The junior quarterback may be a transfer from Duke, but he’s not new to the Trojans. Schroeder grew up in the heart of USC quarterback country, and spent his youth watching Norm Chow coach Carson Palmer and Matt Leinart at USC.

As a senior in 2008, Schroeder was interested in USC along with the rest of the major California schools. But it just wasn’t in the cards to stay home, when you consider that at that time, Matt Barkley was a prize commit for the Trojans, and Andrew Luck was redshirting his freshman season at Stanford, waiting for his chance to blossom under Jim Harbaugh.

So given Schroeder’s academic prowess that included a 3.9 high school GPA, an offer from Duke was too hard to pass up. And right on cue, the lefty took no time to graduate from the highly acclaimed university, in just three and a half years.

Fast forward through three seasons on the bench at Duke, and Schroeder is finally set to have his number called. Sure, he didn’t start at Duke, which is considered to be an inferior program to Hawaii, but it doesn’t mean he doesn’t have the talent. Schroeder was the 29th ranked quarterback in the Class of 2009 according to ESPN, ahead of Norm Chow’s former quarterback at Utah, Jordan Wynn, as well as TCU’s Casey Pachall and former ASU quarterback Brock Osweiler.
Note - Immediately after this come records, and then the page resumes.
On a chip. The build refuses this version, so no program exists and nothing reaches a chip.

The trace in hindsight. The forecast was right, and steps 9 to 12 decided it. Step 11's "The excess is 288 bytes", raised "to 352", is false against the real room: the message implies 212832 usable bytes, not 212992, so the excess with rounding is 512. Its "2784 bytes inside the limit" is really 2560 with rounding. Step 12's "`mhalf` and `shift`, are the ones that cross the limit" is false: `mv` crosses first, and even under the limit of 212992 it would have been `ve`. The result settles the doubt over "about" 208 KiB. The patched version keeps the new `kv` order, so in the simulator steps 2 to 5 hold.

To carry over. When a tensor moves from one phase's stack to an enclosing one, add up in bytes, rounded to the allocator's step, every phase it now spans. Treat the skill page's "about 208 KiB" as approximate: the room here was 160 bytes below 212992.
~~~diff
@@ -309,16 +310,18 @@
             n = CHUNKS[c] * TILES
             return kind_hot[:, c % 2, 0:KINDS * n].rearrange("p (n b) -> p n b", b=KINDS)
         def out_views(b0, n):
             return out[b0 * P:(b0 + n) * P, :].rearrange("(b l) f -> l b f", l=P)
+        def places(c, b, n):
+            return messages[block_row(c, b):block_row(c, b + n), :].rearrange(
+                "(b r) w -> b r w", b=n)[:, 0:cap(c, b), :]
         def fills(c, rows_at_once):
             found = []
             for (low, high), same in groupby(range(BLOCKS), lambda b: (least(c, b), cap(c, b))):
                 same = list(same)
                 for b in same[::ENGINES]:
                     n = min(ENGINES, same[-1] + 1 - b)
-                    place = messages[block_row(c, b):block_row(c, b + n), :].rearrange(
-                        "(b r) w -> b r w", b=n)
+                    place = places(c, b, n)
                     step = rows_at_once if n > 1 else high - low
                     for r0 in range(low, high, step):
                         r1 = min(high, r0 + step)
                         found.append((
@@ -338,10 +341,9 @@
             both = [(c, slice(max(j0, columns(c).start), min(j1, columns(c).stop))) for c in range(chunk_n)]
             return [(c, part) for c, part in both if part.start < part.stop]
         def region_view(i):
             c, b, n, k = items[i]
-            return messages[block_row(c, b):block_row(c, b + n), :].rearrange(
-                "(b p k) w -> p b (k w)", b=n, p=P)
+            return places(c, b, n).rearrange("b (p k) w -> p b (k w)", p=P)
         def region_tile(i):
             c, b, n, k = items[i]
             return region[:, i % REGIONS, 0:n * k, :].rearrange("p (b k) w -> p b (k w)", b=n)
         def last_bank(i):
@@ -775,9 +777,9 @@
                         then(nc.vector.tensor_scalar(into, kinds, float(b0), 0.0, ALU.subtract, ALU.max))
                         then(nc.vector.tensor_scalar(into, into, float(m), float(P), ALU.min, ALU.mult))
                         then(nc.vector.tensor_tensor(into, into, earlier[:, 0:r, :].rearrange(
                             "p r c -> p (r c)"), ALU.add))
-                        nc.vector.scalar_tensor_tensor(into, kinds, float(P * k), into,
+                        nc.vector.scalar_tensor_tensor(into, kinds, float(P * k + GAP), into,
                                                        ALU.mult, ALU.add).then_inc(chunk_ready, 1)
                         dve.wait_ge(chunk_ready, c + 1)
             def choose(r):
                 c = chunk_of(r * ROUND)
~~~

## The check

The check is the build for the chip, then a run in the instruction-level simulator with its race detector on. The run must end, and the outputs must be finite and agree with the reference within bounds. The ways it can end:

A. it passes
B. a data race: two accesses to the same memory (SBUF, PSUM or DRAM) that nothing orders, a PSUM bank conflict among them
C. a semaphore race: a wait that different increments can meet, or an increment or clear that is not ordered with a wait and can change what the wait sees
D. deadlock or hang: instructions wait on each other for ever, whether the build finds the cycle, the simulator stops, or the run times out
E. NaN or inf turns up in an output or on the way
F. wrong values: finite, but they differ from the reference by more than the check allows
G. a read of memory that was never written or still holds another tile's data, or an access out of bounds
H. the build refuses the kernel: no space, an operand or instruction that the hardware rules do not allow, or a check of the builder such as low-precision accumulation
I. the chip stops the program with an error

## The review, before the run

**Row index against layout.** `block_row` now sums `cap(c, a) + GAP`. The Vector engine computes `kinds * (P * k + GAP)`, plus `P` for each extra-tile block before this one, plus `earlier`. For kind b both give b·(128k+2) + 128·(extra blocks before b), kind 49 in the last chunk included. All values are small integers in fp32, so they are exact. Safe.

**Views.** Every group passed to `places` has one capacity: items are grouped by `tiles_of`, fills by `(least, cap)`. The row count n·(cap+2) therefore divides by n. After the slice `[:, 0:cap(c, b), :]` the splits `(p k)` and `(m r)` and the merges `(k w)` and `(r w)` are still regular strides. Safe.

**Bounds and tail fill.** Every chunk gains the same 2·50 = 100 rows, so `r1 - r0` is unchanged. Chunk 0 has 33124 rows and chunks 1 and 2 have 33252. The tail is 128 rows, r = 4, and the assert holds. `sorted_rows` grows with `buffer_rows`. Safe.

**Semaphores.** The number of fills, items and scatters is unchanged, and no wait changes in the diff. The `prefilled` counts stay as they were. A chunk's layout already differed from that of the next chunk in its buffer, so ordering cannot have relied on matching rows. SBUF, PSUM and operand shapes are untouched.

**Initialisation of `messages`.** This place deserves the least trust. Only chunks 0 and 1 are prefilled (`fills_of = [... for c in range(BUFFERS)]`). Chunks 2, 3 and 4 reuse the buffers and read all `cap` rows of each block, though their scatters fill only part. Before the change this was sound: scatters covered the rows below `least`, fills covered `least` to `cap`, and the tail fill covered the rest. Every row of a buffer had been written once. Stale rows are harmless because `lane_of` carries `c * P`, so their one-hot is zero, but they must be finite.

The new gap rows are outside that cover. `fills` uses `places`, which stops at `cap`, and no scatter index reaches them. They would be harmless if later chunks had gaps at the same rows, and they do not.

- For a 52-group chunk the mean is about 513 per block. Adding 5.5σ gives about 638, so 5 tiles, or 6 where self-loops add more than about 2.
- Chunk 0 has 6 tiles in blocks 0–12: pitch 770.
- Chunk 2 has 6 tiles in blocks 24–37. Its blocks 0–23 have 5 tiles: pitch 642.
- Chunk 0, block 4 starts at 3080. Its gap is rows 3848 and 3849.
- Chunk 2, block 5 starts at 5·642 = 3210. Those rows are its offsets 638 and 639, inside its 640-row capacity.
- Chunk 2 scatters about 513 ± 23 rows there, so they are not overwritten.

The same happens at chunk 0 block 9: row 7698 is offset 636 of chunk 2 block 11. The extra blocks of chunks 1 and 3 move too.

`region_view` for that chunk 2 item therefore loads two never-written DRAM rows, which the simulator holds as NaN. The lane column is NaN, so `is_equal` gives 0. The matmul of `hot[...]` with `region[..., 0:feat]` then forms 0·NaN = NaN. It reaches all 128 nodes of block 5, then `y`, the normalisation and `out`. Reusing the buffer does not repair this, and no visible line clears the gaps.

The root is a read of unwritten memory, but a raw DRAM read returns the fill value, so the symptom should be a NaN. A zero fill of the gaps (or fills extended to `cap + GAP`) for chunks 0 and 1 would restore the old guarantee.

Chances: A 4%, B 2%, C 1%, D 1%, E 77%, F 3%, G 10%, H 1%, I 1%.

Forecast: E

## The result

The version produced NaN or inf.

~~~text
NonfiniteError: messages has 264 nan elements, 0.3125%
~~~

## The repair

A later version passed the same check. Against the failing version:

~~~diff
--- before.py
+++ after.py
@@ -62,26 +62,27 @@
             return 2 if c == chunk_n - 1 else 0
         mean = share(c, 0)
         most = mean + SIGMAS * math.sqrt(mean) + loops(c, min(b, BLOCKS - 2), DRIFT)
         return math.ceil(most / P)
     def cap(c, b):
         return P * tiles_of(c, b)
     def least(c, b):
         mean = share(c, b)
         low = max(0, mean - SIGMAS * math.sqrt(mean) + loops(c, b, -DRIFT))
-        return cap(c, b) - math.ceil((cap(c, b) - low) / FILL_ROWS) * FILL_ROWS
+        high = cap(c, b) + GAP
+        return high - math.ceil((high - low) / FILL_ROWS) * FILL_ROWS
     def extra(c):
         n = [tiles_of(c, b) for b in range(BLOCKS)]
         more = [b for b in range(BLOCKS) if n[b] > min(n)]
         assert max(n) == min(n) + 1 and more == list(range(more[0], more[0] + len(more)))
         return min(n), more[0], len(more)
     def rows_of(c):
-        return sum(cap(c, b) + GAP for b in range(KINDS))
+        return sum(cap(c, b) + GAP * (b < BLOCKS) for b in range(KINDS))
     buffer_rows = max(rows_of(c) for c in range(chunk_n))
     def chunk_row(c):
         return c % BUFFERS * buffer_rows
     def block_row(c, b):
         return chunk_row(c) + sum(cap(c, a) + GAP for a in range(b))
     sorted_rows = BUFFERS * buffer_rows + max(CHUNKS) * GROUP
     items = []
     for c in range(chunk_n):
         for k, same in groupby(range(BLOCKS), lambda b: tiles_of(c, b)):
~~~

He’s a soft throwing lefty much in the style of Matt Leinart, and he could very well be a perfect fit for Norm Chow’s reclamation project, and we’ve seen time and time again what great offensive coaches can do with talented yet wayward quarterbacks before (read: Hawaii’s Colt Brennan and every Texas Tech quarterback under Mike Leach). Granted that Chow’s offense isn’t an attack that breeds a ‘system quarterback’ like the aforementioned, but he’s shown plenty of times in the past how we was able to make obscure quarterbacks become household names, like Steve Sarkisian for example, who was recruited to BYU as a junior college transfer from El Camino College in Torrance.

Schroeder was a dark horse going into fall camp for the Warriors, but his swift rise to the top of the depth chart says a lot about the fire and talent he has within. Hawaii might be 40 point underdogs to the No. 1 ranked team in his first career start, but that kind of stuff didn’t stop Tavita Pritchard from being gritty.